Казанова | страница 103



Судя по «Истории моей жизни», все прошло как по маслу, к вящему удовлетворению заказчиков и к пущей славе Казановы, с честью выпутавшегося из сложных финансовых переговоров. На деле все было много сложнее и не столь красиво. Противоречия, опущения, передергивания весьма многочисленны, как заметили самые дотошные казановисты. Читая письмо, написанное к г-ну де Шуазелю, который стал министром иностранных дел, г-ном д’Аффри, французским послом в Гааге, когда Казанова во второй раз отправился в Голландию, понимаешь, что он явно не произвел на своих собеседников того положительного впечатления, которое следует из его рассказа: «Этот человек в самом деле был здесь месяцев пятнадцать или восемнадцать назад. Молодой граф де Брюль, племянник первого министра, дал ему письмо к г-ну Каудербаку, и последний представил его мне. Он рассказал нам о кое-каких своих похождениях и похвалялся тем, что был долгое время заточен в венецианскую тюрьму, откуда ему посчастливилось бежать. Он показался нам очень нескромным в своих замечаниях, и, поскольку как будто желал рассуждать об иных вопросах, нежели венецианские дела, я счел себя обязанным высказать ему, что о нем думаю. Он еще оставался некоторое время в этом городе, а затем уехал в Амстердам, где, как я узнал, сильно проигрался. Затем он вернулся в Париж, и я больше о нем не слышал». Затем посол добавляет: «Я спросил его, какова цель его поездки. Он мне сказал, что явился сюда по важным делам и чтобы вести торги по бумагам, поскольку мы многое теряли, желая избавиться от наших. Я выразил надежду, что он не явился в Голландию затем, чтобы их дискредитировать, и что если он, как сам говорит, знает о предпринимаемых нами шагах, то должен знать и о том, что падение наших бумаг – дело ростовщиков, которые сбавляют им цену, лишь чтобы задешево скупить и получить высокие проценты. Он согласился с тем, что это верно, и сказал, что главной целью его путешествия было посмотреть в Амстердаме, не сможет ли он выручить у Швеции меди за бумагу, которую должен будет туда послать. Он показался мне весьма легкомысленным в своих планах или же чересчур ловко скрывающим от меня цели, ради которых явился сюда». Из-за этих нелестных соображений автопортрет великого деятеля, находящегося с государственным поручением за рубежом, выглядит уже не таким непогрешимым.

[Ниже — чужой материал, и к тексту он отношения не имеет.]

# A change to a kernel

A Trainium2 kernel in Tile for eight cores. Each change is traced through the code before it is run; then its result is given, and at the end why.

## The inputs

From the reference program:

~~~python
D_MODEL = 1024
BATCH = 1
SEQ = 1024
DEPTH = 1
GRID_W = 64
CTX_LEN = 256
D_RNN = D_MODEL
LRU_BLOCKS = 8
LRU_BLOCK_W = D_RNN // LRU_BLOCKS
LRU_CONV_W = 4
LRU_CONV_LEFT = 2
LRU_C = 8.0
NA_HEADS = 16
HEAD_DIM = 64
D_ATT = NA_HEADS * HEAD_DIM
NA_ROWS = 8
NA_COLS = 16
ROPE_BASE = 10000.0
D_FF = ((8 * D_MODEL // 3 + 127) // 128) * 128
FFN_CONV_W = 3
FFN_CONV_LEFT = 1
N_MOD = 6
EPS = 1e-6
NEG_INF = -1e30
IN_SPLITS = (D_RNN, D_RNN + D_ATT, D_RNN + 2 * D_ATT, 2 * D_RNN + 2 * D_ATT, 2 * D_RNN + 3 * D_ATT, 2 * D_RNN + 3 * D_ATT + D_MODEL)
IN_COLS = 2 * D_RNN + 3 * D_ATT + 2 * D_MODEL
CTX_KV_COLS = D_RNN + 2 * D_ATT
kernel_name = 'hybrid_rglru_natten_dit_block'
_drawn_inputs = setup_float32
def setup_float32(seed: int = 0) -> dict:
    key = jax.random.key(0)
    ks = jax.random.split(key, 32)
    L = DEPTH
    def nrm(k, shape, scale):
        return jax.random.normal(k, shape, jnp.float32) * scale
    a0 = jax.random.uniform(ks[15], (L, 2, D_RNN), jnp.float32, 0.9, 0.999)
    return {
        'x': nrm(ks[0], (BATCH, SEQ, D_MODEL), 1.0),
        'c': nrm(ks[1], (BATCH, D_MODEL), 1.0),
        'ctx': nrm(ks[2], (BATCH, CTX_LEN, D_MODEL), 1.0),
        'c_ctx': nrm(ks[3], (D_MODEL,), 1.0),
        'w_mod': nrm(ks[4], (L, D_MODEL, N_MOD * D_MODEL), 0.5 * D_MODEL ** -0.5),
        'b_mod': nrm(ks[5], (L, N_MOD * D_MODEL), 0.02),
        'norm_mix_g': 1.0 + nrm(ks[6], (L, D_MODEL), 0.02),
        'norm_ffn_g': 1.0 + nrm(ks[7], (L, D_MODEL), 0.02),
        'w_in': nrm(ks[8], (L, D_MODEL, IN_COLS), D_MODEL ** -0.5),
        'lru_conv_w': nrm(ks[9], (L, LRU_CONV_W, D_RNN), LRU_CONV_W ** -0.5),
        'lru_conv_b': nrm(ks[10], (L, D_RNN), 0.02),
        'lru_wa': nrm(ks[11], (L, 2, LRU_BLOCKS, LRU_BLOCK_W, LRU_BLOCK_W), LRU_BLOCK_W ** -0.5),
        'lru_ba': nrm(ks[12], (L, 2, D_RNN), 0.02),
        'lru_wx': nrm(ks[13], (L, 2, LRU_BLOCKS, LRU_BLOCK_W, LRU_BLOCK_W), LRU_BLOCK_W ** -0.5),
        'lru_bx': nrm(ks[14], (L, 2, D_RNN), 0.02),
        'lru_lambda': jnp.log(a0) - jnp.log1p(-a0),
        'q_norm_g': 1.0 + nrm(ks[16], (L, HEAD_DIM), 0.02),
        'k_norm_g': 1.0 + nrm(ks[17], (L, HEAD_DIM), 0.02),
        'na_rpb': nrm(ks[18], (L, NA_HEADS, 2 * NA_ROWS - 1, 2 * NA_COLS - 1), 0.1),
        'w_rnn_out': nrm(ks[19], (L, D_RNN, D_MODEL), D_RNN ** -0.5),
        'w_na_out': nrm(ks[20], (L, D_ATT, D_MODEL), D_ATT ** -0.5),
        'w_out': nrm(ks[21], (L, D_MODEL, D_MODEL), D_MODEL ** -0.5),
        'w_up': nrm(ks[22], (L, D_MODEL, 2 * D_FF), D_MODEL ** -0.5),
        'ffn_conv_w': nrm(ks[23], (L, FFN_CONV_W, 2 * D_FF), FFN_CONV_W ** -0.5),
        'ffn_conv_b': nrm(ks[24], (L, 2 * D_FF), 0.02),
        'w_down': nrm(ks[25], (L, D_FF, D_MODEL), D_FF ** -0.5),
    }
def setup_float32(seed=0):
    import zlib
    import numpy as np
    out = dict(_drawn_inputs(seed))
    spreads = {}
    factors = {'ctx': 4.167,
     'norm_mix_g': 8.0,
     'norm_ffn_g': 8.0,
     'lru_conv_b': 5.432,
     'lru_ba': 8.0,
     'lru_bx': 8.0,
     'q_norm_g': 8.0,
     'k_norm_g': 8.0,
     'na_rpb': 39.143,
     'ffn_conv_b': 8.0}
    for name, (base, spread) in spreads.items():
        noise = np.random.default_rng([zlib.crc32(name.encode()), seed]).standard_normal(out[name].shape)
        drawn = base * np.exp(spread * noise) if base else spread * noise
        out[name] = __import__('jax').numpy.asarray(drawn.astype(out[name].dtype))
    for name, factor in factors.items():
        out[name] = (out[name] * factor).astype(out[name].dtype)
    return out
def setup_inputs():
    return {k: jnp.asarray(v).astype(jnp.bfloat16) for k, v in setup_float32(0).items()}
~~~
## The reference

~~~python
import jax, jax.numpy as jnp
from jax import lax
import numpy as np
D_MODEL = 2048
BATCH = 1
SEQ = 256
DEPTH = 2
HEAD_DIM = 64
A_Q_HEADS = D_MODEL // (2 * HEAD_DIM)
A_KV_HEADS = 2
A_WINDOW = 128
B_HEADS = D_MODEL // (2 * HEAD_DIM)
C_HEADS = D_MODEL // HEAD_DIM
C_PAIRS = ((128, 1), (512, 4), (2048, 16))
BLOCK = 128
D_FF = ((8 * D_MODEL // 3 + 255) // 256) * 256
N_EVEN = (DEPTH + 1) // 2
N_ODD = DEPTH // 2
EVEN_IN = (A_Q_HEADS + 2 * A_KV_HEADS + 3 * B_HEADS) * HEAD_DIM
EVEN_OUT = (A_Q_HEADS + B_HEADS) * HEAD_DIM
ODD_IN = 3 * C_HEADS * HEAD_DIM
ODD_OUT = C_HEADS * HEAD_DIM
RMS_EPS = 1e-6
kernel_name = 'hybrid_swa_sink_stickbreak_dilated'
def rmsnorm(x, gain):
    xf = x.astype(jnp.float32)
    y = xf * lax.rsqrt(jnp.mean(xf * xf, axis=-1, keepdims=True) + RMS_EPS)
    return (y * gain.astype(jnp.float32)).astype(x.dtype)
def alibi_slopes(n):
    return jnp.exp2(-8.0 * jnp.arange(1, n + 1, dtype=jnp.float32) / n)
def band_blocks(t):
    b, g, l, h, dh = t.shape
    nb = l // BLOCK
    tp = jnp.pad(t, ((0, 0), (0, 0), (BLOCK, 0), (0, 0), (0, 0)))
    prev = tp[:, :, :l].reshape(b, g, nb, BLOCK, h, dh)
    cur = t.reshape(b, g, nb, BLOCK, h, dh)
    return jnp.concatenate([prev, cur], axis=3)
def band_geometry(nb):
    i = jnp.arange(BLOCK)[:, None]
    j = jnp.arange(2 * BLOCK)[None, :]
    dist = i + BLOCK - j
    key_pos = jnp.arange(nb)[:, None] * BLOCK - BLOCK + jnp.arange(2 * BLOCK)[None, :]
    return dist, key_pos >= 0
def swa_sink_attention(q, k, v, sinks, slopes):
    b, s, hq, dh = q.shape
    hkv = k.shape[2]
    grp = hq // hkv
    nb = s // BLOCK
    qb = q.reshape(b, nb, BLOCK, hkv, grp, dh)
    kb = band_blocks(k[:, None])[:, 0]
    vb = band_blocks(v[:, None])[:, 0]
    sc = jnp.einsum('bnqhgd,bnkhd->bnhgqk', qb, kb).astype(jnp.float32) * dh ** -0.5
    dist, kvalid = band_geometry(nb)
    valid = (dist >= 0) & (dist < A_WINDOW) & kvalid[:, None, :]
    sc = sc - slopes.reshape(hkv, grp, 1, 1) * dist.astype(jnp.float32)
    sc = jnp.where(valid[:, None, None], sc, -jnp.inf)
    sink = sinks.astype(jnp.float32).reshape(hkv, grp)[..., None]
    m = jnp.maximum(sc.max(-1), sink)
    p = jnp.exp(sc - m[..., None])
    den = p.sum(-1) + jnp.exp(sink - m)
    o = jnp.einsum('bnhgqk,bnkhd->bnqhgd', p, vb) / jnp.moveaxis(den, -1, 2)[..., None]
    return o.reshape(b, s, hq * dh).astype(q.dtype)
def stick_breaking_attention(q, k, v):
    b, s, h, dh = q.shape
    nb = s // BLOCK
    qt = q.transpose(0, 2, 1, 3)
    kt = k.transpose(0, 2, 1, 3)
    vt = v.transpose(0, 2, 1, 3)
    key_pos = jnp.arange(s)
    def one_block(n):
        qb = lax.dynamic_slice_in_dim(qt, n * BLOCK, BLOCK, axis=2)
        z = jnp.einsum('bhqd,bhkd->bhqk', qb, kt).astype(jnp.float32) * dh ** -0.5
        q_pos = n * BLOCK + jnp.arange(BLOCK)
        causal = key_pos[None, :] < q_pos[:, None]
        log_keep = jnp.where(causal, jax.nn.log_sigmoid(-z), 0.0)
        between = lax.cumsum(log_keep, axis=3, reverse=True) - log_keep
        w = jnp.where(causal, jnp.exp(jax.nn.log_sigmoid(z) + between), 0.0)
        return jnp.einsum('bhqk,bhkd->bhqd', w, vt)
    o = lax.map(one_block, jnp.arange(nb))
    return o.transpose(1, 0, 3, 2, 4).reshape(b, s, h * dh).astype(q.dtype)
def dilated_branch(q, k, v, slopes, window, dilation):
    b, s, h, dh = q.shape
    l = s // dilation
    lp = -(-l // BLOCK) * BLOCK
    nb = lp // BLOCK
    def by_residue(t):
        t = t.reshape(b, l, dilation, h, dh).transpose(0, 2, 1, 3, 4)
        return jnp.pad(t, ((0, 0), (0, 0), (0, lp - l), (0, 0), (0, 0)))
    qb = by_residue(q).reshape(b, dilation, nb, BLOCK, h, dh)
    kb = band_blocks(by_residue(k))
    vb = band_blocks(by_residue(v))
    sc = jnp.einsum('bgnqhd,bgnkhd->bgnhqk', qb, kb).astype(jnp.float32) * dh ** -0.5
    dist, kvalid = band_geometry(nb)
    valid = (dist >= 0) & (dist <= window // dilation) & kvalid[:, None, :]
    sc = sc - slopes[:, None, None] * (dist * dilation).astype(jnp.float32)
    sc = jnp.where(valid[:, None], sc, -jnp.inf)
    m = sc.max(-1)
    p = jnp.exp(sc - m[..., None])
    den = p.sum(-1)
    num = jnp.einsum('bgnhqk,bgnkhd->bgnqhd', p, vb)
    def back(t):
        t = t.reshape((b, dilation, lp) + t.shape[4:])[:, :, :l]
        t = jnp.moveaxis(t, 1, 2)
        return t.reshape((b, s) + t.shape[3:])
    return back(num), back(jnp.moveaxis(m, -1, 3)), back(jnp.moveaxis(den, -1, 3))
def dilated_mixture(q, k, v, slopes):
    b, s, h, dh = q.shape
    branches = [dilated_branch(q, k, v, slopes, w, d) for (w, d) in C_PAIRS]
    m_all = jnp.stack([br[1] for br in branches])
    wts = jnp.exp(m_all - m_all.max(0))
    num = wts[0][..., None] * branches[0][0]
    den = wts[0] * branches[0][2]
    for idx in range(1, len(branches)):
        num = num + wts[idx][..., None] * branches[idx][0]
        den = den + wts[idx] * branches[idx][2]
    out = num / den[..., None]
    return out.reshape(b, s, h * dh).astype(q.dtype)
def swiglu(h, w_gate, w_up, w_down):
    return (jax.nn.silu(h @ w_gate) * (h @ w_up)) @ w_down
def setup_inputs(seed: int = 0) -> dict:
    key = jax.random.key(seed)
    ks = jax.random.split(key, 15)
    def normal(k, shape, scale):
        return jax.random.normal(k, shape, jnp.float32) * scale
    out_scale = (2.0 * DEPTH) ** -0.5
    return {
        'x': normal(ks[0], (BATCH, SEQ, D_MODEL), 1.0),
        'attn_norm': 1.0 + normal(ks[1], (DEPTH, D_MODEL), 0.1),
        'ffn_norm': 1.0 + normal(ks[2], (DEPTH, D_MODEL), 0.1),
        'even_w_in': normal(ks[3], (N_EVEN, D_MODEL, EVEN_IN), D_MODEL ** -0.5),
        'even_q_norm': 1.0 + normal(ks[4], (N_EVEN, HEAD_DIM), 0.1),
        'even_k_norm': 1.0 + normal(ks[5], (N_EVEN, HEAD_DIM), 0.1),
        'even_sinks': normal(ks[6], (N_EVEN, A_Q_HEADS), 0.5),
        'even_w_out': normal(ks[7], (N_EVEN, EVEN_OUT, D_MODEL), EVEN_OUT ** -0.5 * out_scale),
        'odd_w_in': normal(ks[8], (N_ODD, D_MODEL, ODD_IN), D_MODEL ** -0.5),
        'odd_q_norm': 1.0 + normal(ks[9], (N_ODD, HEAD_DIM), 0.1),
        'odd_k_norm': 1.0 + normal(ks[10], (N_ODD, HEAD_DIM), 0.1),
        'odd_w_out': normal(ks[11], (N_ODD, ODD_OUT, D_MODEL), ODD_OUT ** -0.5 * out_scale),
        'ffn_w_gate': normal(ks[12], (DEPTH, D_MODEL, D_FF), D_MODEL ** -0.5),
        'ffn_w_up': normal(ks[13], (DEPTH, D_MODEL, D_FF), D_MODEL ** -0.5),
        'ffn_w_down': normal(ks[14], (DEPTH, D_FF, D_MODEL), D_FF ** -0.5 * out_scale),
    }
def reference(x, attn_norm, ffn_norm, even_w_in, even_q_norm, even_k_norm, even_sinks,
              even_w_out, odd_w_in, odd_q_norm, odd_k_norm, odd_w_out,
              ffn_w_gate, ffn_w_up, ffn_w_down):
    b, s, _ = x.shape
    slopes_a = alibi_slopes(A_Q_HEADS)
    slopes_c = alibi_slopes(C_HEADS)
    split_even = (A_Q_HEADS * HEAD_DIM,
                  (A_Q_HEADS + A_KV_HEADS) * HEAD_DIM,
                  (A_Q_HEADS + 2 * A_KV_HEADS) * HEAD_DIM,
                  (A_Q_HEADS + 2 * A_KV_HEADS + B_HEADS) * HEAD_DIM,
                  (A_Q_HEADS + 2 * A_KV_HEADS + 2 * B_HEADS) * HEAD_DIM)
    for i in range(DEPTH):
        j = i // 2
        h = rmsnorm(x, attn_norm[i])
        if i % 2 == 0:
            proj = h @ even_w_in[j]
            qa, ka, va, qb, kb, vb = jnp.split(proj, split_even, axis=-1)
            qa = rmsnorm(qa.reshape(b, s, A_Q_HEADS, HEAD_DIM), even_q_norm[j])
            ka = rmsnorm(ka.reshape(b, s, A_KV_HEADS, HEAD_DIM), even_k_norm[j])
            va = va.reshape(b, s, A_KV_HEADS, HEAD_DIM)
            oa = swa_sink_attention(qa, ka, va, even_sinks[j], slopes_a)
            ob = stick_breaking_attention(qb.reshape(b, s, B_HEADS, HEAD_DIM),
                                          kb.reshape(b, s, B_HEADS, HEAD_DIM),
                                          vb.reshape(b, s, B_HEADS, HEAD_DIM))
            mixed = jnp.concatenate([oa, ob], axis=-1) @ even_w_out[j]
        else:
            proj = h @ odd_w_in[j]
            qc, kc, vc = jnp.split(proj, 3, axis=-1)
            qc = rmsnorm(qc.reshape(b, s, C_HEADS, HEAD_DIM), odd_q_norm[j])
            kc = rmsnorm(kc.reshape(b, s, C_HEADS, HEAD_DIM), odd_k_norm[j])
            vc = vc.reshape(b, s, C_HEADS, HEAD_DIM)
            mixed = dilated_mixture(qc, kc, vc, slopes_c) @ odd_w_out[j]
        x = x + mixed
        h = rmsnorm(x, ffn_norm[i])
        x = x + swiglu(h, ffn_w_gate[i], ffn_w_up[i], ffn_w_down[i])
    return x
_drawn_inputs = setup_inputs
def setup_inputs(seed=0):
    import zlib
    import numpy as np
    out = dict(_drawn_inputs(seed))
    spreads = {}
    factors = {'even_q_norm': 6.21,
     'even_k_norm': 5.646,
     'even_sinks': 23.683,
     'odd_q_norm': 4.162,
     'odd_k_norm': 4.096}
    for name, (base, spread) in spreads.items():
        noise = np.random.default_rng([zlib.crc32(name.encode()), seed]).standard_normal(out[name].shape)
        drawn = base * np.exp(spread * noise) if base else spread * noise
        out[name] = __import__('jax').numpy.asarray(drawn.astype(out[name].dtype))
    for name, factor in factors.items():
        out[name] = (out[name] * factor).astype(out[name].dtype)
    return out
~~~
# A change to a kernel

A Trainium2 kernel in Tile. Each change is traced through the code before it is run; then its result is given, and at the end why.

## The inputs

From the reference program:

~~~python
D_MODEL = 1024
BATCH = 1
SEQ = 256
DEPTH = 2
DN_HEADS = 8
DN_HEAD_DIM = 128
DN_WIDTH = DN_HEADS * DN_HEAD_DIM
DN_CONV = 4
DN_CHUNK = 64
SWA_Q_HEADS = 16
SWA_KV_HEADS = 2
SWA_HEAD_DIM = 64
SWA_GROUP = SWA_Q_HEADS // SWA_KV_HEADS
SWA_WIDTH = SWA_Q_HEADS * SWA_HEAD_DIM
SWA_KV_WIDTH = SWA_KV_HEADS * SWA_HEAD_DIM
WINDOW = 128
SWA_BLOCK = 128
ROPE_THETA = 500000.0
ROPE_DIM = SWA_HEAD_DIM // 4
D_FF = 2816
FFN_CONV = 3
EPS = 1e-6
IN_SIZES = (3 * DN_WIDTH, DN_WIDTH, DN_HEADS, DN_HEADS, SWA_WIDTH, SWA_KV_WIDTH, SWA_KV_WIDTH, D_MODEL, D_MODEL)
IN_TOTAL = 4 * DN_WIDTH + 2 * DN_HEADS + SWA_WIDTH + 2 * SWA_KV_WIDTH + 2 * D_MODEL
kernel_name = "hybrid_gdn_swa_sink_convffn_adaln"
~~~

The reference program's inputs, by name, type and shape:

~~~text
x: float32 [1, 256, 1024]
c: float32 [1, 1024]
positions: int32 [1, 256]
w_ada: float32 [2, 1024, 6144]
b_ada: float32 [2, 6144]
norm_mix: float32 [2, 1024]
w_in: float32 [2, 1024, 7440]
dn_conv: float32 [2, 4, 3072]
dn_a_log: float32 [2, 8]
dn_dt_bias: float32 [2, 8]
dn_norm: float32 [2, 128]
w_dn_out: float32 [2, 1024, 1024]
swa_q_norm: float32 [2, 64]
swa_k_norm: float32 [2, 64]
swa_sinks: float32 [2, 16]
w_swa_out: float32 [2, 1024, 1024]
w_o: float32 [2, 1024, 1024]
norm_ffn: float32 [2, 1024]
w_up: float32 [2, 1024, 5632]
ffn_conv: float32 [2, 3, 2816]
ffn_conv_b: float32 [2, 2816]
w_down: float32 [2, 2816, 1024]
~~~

Во время пребывания в Амстердаме произошел мерзкий эпизод в отвратительной таверне с танцами, напоминающей лондонские трущобы Чарльза Диккенса. «Мрачная оргия в настоящей клоаке порока, в позоре самого отталкивающего разврата… Среди публичных женщин, которых я там видел, я не находил ни одной, с какой было бы возможно хоть немного поразвлечься» (II, 129). Человек недоброго вида сказал ему, что среди всех этих уродливых и опустившихся женщин есть одна венецианка. Сжалившись, Джакомо подал ей дукат. Она рассказала ему свою грустную историю. Ошеломление! Ужас! Она – не кто иная, как некогда восхитительная Лючия, с которой он встречался восемнадцатью годами раньше в загородном доме, на Фриуле. В то время он не пожелал ее соблазнить и пощадил в порыве высшего воздержания. Теперь ему было больно узнать об ужасной судьбе этой женщины, докатившейся до амстердамского борделя, которая даже не узнала его: в тридцать два года она уже превратилась в развалину, уродливую и отвратительную. Казанова редко показывает обратную сторону медали. И каждый раз промелькнувший образ отбросов общества и деклассированных элементов словно бьет тревогу: авантюрист понимает, что нет ничего проще, чем ввергнуть и его самого в ужасающую бедность. Самые гнусные трущобы находятся рядом с самыми элегантными салонами и роскошными особняками аристократов, как в парижском квартале Марэ.